Master of the Book
"Of making many books there is no end." In the hands of the master bibliographer Moritz Steinschneider, a phenomenon that induced despair in the author of Ecclesiastes was converted into great science and even greater art.
Steinschneider (1816–1907) lived through the 19th century and into the early decades of the 20th. One of the founders of the academic study of Judaism before there were typewriters, let alone departments of Jewish studies, he took upon himself the gargantuan task of cataloguing the vast numbers of Hebrew and Judaic treasures, in print and manuscript, scattered throughout state, municipal, and university libraries of Europe.

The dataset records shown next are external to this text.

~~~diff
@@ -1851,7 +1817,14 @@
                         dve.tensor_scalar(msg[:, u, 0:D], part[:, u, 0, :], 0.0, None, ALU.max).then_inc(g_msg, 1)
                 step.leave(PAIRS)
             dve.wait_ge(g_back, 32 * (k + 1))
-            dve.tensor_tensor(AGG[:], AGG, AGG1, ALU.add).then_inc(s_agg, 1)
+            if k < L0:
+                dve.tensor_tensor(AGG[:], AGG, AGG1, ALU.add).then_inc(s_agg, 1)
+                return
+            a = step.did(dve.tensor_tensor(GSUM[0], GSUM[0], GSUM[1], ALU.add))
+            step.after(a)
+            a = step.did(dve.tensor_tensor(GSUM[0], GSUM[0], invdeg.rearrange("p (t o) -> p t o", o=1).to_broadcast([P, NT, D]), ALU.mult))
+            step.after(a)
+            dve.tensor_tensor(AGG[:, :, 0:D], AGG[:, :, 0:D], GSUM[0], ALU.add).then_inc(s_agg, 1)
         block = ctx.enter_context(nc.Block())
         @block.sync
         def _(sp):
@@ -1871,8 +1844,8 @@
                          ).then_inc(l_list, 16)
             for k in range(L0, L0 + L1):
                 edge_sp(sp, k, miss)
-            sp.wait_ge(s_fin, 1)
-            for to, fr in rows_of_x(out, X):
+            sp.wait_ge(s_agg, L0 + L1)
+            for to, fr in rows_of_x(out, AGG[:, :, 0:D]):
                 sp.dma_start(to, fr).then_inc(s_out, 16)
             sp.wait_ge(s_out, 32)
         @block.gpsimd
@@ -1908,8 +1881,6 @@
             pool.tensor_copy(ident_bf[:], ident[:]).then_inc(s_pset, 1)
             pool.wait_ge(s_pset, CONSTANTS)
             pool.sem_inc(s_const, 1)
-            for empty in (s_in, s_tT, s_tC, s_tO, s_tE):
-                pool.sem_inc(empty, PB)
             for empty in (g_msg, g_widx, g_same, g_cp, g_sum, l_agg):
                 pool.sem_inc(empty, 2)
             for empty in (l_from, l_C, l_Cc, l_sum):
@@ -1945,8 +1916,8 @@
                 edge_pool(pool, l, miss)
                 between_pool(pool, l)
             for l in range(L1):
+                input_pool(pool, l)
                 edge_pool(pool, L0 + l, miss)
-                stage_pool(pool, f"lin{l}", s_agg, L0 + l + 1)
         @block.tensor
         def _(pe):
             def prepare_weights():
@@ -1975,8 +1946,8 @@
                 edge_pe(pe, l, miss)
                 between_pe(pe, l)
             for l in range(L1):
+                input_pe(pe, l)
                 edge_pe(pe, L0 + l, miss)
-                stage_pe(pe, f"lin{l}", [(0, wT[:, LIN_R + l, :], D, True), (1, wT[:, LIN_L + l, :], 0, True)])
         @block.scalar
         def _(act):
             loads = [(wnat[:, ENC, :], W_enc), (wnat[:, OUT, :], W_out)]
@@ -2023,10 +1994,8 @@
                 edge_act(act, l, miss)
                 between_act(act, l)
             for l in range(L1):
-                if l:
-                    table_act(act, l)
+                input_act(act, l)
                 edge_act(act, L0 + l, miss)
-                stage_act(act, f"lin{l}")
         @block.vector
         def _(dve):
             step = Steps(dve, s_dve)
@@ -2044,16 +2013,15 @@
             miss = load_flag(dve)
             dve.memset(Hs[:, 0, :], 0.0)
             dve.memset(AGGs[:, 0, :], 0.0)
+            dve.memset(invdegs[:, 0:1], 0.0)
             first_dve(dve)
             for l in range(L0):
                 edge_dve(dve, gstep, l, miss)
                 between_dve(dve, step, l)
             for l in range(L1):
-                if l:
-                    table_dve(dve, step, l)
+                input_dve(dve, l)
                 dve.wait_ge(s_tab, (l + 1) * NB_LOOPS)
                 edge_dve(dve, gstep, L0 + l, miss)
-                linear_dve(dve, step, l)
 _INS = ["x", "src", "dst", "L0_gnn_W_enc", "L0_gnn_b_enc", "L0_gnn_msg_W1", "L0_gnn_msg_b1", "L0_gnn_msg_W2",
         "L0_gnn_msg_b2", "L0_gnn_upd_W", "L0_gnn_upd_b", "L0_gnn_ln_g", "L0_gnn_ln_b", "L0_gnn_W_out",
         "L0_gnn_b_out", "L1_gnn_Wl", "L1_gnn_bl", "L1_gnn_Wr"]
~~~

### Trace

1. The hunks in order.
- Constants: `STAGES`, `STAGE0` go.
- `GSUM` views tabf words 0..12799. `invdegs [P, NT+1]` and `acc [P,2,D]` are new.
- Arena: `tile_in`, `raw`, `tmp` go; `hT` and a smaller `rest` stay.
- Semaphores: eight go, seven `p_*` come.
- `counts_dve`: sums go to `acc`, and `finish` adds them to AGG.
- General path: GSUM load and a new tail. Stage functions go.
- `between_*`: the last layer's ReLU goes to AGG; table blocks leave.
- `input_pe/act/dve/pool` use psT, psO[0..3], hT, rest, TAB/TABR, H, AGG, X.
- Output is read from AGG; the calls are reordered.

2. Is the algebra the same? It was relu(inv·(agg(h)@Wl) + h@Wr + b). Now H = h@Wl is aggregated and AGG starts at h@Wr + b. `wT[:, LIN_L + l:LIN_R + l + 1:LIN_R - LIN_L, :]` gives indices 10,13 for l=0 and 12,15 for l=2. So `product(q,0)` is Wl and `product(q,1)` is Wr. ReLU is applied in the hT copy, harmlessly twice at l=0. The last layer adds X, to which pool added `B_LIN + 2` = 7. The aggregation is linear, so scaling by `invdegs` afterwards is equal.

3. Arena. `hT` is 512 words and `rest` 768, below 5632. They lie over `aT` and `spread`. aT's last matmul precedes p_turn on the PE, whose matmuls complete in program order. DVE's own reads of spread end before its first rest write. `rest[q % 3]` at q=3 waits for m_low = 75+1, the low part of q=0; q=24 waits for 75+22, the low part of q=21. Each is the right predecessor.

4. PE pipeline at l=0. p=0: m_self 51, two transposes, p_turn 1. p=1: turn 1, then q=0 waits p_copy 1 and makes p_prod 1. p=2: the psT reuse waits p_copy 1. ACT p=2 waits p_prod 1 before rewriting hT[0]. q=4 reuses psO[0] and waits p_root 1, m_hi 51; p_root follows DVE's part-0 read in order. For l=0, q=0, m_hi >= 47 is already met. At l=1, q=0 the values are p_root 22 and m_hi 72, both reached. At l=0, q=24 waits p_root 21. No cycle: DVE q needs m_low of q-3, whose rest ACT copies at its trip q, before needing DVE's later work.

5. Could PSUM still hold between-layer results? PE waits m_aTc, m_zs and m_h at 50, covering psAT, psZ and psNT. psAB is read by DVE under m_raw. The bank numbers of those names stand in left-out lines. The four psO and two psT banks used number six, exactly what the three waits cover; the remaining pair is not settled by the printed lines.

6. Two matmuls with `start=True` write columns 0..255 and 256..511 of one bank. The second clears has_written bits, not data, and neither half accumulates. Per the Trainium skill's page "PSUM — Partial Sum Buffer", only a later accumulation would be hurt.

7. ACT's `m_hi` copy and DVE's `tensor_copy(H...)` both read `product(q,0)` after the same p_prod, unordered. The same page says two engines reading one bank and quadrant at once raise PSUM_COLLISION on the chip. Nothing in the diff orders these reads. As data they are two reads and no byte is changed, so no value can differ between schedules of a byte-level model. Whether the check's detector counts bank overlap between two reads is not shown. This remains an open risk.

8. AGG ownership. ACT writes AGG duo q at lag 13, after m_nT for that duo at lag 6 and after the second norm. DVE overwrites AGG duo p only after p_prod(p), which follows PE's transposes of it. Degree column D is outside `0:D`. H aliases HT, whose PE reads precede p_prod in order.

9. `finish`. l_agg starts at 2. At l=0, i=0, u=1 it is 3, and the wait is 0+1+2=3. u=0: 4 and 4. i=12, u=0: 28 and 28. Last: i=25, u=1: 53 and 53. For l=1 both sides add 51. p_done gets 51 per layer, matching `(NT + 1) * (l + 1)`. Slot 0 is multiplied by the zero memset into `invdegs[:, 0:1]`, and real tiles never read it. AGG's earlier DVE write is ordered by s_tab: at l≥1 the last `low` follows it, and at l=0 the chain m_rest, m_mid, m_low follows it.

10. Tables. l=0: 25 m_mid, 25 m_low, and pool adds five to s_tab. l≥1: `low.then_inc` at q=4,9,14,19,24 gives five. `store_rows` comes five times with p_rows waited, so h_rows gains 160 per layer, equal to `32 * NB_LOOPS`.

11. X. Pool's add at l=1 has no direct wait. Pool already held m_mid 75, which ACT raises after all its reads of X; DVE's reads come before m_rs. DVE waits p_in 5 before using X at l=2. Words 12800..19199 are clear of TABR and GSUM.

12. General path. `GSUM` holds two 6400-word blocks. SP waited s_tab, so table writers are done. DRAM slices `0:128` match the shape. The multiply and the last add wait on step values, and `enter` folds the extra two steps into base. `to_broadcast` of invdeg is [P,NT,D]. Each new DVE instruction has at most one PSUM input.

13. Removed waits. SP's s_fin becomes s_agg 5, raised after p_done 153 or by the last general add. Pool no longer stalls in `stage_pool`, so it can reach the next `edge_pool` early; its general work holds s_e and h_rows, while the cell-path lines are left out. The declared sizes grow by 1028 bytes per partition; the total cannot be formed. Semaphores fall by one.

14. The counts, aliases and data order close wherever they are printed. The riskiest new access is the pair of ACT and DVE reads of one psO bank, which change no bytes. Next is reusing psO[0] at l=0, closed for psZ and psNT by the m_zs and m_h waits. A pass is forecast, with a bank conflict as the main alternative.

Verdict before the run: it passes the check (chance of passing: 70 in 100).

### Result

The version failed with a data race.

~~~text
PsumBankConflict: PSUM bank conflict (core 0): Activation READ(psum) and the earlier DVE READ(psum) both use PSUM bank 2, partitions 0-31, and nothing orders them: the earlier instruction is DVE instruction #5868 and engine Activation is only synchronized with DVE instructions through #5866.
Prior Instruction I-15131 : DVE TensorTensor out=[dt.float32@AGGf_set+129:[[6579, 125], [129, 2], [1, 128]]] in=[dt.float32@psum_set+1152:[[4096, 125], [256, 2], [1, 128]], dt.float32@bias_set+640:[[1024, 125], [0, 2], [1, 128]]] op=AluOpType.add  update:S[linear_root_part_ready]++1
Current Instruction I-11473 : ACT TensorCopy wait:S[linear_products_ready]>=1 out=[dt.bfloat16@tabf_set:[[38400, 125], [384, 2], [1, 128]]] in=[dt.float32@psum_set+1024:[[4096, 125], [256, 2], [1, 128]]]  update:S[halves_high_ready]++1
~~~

His output was as staggering as it was painstakingly meticulous: fourteen hundred publications, including numerous thick volumes, not counting reviews and a voluminous (and often acerbic) correspondence. His bibliographies brought to light hitherto inaccessible genres and epochs, with countless works of mysticism, philosophy, poetry, history, and science taking their place on the bookshelf alongside the ever-dominant Talmud. Together with other Jewish scholars of the time, he also played a foundational role in the modern study of Islam.
Memory has not been kind to Steinschneider, partly on account of the charge that he was less interested in living Judaism than, as he is once said to have quipped, in "giving the remains a decent burial." It is true that he was no nationalist. But the vigor, passion and scholarly aspiration that drove his work was anything but funereal. As a burst of papers and conferences on the centenary of his death resoundingly confirms, his own living legacy continues to inspire today.